CHAPTERS
Why “test-time compute” matters: the thinking lever
Alexander Brichen introduces the core idea: Claude can spend more compute at inference time (more tokens, more time) to solve harder problems better. The talk frames this as a practical “lever” users can influence to trade latency and cost for higher-quality outcomes.
Reasoning models and scaling: train-time vs test-time compute
The speaker connects recent progress in “reasoning models” to the broader scaling story. Performance rises both when models get larger (train-time compute) and when they are allowed to think longer at inference (test-time compute).
Live demo setup: traffic-light car simulation prompt
To make the concept tangible, the talk uses a single coding/simulation prompt and runs it at three effort settings. This establishes a controlled comparison where only the effort level changes.

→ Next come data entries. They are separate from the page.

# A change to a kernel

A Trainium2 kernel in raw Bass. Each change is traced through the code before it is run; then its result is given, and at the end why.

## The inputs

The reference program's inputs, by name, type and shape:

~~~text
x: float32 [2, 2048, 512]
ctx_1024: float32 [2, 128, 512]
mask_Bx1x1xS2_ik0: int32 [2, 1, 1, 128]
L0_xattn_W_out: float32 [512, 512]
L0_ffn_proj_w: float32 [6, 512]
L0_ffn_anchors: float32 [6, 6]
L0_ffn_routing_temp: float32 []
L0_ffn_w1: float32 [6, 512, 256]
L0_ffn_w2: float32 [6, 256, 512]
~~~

Low effort output: fast, workable, but simplistic
At low effort, Claude produces a functional simulation with basic dynamics. However, it’s relatively simple and contains design limitations that would benefit from more deliberation.
High effort output: more realism and better scene reasoning
With higher effort, Claude spends roughly double the time/tokens and produces a more complex simulation. The result improves in realism and shows better “common sense” adjustments, though still imperfect.
Max effort output: 10× compute for highest fidelity
At max effort, Claude uses about an order of magnitude more time/tokens and delivers the most detailed and visually coherent simulation. The improvements illustrate how additional test-time compute can raise solution quality on complex tasks.
Long-horizon capability: from minutes to days of “work”
The talk broadens from the demo to a future-facing view: models may extend from seconds/minutes of work to days/weeks/months. A benchmark narrative (“meter”/autonomy) is used to suggest increasing ability to complete longer tasks with acceptable accuracy.
The three components of test-time compute: thinking, tools, text
Test-time compute is decomposed into three token-consuming activities. This helps users reason about where compute goes and why different workloads may require different configurations.
User controls: effort dial vs budgets
The speaker explains the two primary mechanisms users have to shape runtime compute. Effort is a coarse “low→max” dial, while budgets impose stricter constraints such as max tokens or task budgets.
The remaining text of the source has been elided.